Windows, Finborough Theatre


John Galsworthy is most famous for his novels, in particular, The Forsythe Saga, which won the 1923 Nobel Prize for Literature. Windows, his 1922 comment of interwar society should have become a well known classic but beyond the argument of the point of war there isn’t much point to this story.

Geoffrey Marsh (An excellent David Shelley) is a liberal journalist with a good heart, warmth, and humour.  His chivalry, and possibly philanthropy lead him to take in his Window cleaner’s daughter, Faith (Charlotte Brimble), a beautiful woman who has just come out prison for murdering her new born child. This is never as dramatic as Galsworthy seems to think. The revelation comes too early and her reasoning, based on class and reputation, seems logical even 21st-century theatre. The whole story is a bit of a mess. Is Faith a cold and reckless woman or just misunderstood as she justifies her motives for killing her child? A tale of decency and morality it is hard to gauge if any of the characters show any of those characteristics.

charlottebrimble2Faith Bly is one of most complex characters I have seen on stage. It is hard to not to judge her actions, yet impossible not to understand her logic.

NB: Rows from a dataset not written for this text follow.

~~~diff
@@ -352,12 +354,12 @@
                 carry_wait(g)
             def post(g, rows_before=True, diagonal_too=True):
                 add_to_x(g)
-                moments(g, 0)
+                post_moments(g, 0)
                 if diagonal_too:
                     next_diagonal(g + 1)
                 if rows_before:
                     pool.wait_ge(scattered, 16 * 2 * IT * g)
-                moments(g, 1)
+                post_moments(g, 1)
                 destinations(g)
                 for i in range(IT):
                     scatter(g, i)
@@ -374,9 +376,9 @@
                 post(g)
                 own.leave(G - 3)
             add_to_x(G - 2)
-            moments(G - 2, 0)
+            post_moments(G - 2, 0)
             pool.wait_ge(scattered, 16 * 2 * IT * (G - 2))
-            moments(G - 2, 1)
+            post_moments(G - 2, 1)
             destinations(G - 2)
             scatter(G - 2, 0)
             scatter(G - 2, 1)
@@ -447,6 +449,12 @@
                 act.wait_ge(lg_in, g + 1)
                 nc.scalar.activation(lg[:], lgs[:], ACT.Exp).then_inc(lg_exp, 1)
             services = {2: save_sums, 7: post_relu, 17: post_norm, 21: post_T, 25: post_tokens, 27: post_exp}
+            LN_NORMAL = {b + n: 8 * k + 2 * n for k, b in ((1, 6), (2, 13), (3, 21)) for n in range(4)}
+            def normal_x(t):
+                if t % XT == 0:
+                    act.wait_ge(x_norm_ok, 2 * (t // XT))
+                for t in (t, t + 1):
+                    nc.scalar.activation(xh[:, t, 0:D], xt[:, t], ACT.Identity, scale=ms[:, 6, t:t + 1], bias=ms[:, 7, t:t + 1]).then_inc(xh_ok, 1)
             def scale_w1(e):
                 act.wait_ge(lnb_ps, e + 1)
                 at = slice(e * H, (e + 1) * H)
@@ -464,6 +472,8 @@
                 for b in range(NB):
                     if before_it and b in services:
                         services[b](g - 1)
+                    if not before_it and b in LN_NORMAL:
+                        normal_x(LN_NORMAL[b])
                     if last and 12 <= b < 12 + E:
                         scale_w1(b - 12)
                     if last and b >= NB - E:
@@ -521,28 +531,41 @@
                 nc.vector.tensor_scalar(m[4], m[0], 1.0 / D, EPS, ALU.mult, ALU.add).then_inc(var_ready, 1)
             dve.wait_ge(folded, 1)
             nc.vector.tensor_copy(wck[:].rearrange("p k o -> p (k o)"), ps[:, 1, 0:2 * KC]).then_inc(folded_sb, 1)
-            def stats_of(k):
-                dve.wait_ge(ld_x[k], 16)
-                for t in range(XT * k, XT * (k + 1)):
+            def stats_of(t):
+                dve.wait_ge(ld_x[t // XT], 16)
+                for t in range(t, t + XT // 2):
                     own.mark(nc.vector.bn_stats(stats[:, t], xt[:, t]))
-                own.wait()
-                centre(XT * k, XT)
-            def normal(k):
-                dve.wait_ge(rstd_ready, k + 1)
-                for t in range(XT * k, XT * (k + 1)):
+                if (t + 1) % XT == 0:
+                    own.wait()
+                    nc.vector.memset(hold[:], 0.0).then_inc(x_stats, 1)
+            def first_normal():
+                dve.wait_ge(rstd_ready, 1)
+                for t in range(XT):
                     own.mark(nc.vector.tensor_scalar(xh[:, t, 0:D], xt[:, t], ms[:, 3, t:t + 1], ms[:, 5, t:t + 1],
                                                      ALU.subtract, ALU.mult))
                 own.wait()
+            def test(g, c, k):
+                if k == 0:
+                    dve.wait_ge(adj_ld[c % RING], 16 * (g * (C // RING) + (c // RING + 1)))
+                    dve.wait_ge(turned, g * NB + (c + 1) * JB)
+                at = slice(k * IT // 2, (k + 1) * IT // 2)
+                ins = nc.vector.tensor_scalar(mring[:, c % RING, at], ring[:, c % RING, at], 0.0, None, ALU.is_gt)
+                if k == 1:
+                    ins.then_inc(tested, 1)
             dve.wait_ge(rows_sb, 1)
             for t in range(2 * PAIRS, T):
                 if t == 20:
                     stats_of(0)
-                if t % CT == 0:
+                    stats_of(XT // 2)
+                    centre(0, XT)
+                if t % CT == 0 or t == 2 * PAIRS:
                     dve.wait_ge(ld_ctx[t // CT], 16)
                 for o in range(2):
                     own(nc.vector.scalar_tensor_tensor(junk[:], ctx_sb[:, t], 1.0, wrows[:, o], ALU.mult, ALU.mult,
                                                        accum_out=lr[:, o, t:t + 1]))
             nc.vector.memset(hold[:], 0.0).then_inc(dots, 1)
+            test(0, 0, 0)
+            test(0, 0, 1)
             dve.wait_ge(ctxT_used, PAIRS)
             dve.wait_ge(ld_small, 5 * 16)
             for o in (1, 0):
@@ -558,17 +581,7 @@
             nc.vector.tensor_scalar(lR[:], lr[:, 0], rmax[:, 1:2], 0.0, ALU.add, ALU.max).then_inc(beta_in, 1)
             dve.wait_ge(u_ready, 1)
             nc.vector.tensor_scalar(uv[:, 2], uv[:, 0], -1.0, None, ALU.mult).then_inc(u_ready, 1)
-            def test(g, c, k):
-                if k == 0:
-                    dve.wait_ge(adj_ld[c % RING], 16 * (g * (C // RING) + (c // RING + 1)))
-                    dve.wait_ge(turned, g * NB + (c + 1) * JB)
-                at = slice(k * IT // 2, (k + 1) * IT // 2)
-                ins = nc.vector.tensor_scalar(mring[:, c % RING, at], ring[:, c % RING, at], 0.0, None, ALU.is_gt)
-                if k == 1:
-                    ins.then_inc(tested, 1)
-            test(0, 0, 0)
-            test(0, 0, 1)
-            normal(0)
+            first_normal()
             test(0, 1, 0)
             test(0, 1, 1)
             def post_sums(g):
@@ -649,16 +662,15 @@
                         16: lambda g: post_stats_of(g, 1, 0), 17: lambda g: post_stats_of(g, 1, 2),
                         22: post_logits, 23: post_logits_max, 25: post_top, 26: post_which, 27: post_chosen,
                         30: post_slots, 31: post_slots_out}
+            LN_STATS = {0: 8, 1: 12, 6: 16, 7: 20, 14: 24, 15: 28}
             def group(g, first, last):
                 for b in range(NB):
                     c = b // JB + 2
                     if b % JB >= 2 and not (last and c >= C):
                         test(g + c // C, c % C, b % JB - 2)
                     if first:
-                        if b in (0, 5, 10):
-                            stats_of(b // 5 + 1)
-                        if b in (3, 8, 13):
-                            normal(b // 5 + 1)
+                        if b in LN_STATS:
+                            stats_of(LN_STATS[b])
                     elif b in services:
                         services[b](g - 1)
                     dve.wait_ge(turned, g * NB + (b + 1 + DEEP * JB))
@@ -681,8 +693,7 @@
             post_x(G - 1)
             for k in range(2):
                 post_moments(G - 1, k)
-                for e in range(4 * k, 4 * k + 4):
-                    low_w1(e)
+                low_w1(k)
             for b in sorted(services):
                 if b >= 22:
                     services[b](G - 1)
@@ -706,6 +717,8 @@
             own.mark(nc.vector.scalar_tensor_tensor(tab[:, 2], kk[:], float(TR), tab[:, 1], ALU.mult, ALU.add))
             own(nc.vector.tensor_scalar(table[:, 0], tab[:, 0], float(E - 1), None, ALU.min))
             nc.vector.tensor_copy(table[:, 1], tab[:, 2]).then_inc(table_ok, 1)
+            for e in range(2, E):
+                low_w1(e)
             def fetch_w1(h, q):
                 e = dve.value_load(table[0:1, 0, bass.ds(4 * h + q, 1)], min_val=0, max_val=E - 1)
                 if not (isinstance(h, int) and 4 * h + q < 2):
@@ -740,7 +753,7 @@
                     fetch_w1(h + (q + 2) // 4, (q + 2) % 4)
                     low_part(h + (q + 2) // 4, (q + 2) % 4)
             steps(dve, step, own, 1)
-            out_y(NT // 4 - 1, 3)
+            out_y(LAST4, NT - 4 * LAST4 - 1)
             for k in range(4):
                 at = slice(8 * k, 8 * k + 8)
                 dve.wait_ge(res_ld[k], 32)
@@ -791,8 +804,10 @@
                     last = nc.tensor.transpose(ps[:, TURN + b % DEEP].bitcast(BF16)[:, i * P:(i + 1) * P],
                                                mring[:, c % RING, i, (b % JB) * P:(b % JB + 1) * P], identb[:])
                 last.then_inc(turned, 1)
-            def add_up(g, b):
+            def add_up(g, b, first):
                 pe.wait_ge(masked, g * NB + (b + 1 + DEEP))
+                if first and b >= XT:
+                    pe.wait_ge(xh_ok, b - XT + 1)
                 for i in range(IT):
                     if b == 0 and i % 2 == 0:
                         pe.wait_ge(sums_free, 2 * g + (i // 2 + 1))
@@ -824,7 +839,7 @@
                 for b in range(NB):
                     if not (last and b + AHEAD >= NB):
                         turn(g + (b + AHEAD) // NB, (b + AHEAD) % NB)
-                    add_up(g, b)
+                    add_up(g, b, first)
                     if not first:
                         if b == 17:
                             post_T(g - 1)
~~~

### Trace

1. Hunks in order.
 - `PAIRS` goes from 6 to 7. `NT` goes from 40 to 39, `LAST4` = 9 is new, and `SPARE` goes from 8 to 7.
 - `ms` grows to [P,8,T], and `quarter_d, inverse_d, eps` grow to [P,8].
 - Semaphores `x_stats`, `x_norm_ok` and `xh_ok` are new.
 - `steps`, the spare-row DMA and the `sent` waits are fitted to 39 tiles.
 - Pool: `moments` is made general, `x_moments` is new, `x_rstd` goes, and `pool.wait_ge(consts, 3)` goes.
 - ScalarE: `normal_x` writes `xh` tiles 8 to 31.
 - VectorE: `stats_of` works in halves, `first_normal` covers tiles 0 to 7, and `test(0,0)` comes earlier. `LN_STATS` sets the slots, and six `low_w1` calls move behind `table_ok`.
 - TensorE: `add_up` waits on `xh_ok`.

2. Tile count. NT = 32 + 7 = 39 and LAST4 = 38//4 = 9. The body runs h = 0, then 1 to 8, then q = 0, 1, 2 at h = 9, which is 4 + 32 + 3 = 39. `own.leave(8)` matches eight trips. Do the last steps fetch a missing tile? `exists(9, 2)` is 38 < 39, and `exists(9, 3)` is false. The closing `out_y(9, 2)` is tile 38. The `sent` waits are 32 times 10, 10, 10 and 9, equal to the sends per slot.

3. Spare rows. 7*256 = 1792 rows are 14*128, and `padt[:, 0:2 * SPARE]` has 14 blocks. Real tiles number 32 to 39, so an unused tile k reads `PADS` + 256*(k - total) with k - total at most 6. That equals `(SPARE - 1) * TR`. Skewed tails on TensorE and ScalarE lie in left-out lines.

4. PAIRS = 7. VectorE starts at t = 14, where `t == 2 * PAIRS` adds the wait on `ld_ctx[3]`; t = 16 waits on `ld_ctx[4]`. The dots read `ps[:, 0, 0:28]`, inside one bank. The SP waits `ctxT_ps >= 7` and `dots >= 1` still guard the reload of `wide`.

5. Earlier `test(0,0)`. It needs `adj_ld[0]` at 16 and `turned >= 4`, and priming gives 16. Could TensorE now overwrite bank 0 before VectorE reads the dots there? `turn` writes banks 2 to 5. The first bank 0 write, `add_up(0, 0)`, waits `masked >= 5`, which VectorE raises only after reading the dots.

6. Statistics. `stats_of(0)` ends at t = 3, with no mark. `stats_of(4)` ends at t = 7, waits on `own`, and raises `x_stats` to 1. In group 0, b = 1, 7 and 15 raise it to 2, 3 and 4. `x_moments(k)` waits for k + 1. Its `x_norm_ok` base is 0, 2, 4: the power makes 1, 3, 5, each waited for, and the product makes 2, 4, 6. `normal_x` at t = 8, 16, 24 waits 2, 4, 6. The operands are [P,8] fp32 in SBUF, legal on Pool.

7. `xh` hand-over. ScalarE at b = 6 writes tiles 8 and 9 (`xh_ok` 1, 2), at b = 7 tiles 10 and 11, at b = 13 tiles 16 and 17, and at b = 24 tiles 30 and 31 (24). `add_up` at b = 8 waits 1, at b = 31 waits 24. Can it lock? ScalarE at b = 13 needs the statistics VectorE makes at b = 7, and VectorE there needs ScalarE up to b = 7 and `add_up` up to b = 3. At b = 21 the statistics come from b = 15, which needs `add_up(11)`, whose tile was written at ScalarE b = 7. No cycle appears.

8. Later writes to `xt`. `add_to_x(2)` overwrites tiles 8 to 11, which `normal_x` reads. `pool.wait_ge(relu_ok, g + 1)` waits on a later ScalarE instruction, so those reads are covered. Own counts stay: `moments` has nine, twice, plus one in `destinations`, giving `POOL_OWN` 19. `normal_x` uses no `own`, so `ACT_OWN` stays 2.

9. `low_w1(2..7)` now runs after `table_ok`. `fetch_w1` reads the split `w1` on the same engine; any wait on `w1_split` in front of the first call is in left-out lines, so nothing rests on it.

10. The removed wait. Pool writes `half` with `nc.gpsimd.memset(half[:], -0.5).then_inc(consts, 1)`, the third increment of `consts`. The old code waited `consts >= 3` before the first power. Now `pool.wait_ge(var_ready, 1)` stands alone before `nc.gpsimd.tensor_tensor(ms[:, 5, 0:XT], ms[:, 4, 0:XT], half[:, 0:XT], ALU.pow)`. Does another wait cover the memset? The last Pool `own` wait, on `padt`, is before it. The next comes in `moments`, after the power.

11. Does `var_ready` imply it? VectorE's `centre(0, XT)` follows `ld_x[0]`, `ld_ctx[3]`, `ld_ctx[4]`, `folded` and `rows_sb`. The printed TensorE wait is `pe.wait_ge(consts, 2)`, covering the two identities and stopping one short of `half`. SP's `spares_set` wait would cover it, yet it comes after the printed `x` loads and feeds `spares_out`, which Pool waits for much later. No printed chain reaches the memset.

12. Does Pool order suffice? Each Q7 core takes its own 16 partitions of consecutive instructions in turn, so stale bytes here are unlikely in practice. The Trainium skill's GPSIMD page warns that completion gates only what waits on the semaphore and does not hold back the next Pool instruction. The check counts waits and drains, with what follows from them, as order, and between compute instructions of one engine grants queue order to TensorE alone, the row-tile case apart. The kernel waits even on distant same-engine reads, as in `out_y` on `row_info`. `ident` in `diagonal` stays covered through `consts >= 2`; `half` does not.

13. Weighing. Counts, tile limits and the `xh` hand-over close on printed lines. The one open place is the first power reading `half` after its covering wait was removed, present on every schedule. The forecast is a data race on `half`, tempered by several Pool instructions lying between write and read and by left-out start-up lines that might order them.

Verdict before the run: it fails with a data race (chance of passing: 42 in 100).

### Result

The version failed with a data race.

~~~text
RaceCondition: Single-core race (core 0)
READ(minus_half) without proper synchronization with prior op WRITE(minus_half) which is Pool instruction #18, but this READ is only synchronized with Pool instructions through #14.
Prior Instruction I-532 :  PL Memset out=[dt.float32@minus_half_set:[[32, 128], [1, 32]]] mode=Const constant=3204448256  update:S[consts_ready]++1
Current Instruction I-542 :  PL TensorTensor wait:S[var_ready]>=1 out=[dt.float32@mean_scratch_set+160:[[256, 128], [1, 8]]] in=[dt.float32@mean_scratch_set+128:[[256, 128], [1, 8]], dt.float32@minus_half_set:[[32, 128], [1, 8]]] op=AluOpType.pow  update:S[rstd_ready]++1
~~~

The death of her baby was because of a society that wouldn’t support her and still continues to reject her. Has prison made her the way she is? Is she manipulating the Marsh family about her past? Could she be just naive about life and her place in it?

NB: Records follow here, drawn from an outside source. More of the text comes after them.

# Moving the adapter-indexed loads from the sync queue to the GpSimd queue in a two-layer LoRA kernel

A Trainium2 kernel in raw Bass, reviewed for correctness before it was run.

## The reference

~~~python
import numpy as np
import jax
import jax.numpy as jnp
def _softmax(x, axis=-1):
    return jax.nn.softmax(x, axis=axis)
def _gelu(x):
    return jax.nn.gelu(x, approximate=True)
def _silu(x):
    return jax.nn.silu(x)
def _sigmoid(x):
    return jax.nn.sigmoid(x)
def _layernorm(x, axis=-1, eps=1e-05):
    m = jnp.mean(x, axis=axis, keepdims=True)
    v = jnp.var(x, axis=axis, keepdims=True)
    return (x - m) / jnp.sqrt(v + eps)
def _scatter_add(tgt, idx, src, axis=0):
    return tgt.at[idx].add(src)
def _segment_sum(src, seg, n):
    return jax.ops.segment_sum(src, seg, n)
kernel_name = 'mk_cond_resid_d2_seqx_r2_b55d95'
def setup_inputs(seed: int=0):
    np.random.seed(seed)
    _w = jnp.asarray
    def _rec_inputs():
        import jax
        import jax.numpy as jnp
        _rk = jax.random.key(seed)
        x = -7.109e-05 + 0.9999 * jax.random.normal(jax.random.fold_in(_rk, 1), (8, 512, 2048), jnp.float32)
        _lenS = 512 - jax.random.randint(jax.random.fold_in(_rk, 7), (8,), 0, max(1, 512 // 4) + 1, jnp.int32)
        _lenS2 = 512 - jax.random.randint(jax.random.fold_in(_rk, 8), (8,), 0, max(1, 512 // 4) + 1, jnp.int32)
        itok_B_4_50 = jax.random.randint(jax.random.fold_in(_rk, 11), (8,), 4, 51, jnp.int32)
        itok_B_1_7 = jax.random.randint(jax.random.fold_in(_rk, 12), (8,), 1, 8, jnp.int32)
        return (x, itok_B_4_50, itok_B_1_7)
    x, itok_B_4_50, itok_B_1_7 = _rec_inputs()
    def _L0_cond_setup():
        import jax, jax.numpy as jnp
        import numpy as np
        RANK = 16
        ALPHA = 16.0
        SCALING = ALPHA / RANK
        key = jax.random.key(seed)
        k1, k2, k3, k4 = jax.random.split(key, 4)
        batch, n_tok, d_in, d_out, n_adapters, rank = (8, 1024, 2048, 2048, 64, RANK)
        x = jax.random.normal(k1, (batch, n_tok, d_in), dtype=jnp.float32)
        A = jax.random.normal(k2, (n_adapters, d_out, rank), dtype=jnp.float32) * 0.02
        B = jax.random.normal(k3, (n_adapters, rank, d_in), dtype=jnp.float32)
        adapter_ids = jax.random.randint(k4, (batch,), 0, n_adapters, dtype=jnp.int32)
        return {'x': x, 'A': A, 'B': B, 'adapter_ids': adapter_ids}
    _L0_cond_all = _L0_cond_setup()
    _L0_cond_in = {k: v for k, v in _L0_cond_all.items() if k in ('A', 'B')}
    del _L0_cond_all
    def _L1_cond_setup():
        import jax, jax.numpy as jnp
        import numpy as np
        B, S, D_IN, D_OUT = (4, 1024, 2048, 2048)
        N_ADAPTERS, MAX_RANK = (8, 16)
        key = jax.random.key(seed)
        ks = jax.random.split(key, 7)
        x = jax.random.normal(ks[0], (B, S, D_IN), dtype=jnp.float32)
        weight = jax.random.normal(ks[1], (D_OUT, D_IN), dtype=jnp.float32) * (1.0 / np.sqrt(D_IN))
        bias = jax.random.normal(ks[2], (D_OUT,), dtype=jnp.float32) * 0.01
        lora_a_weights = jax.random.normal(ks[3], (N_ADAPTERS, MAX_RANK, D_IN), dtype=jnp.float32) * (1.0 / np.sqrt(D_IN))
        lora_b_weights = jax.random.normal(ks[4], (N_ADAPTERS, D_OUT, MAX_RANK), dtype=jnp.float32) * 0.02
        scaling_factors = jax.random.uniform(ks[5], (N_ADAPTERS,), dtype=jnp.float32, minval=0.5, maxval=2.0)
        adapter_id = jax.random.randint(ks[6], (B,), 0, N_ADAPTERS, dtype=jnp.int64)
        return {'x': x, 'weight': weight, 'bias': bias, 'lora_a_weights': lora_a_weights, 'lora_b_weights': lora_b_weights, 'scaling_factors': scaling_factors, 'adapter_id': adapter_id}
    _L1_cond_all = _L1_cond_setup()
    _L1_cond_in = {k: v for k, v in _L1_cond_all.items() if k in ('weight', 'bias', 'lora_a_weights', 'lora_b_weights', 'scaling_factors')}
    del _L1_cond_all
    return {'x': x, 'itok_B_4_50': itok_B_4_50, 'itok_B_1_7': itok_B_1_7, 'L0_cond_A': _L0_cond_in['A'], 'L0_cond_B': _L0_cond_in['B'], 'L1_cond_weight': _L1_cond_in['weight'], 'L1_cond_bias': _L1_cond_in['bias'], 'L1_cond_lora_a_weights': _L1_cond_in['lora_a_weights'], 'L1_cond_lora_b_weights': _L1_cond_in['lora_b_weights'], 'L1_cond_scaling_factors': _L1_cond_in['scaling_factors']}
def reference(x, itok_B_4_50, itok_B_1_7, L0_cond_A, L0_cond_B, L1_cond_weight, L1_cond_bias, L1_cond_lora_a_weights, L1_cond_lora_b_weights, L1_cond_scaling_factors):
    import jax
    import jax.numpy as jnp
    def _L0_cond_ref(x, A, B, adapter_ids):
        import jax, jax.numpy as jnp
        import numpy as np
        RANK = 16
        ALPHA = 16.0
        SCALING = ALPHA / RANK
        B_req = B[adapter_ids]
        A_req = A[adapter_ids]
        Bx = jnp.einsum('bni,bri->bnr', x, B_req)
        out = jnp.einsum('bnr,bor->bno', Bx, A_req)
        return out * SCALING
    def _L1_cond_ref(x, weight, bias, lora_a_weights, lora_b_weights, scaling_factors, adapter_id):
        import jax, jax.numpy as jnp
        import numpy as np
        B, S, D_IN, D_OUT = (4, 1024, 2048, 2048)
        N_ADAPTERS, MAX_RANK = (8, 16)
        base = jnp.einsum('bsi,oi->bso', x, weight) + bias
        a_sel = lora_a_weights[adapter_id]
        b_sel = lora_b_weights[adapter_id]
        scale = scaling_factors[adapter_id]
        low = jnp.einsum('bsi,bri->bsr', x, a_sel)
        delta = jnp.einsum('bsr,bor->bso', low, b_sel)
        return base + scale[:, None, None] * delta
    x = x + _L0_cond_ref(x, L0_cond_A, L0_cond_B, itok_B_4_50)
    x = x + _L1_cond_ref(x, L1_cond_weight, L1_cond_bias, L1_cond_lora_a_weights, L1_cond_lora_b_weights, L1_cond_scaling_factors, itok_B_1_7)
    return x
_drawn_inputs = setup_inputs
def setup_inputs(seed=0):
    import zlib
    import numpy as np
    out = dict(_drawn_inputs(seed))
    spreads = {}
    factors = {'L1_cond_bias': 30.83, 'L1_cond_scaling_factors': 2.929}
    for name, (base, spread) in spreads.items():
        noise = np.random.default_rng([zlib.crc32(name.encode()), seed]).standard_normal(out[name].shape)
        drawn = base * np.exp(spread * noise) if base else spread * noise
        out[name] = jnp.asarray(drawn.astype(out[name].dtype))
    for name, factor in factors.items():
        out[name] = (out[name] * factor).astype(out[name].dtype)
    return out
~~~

The issue is Galsworthy is a good writer with too much to say. This works when writing a novel but so many issues are squeezed into a 2-hour play. Johnny March (Duncan Moore, who seems to be typecast as posh man who falls for a girl from the wrong side of the tracks) has come back from the trenches and still not recovered, not helped by an indulgent mother Joan (Carolyn Backhouse) and an indulgent Cook (Janet Amsden) so we get a lot of anti-war rhetoric asking what the point was and if it was all about self-preservation whilst watching a selfish and self-indulgent family treat their staff poorly. It is a high-quality production, with a stunning set by Alex Marker, of a mediocre and smug work full of meaningless metaphors about the windows Mr Bly (Vincent Brimble) cleans.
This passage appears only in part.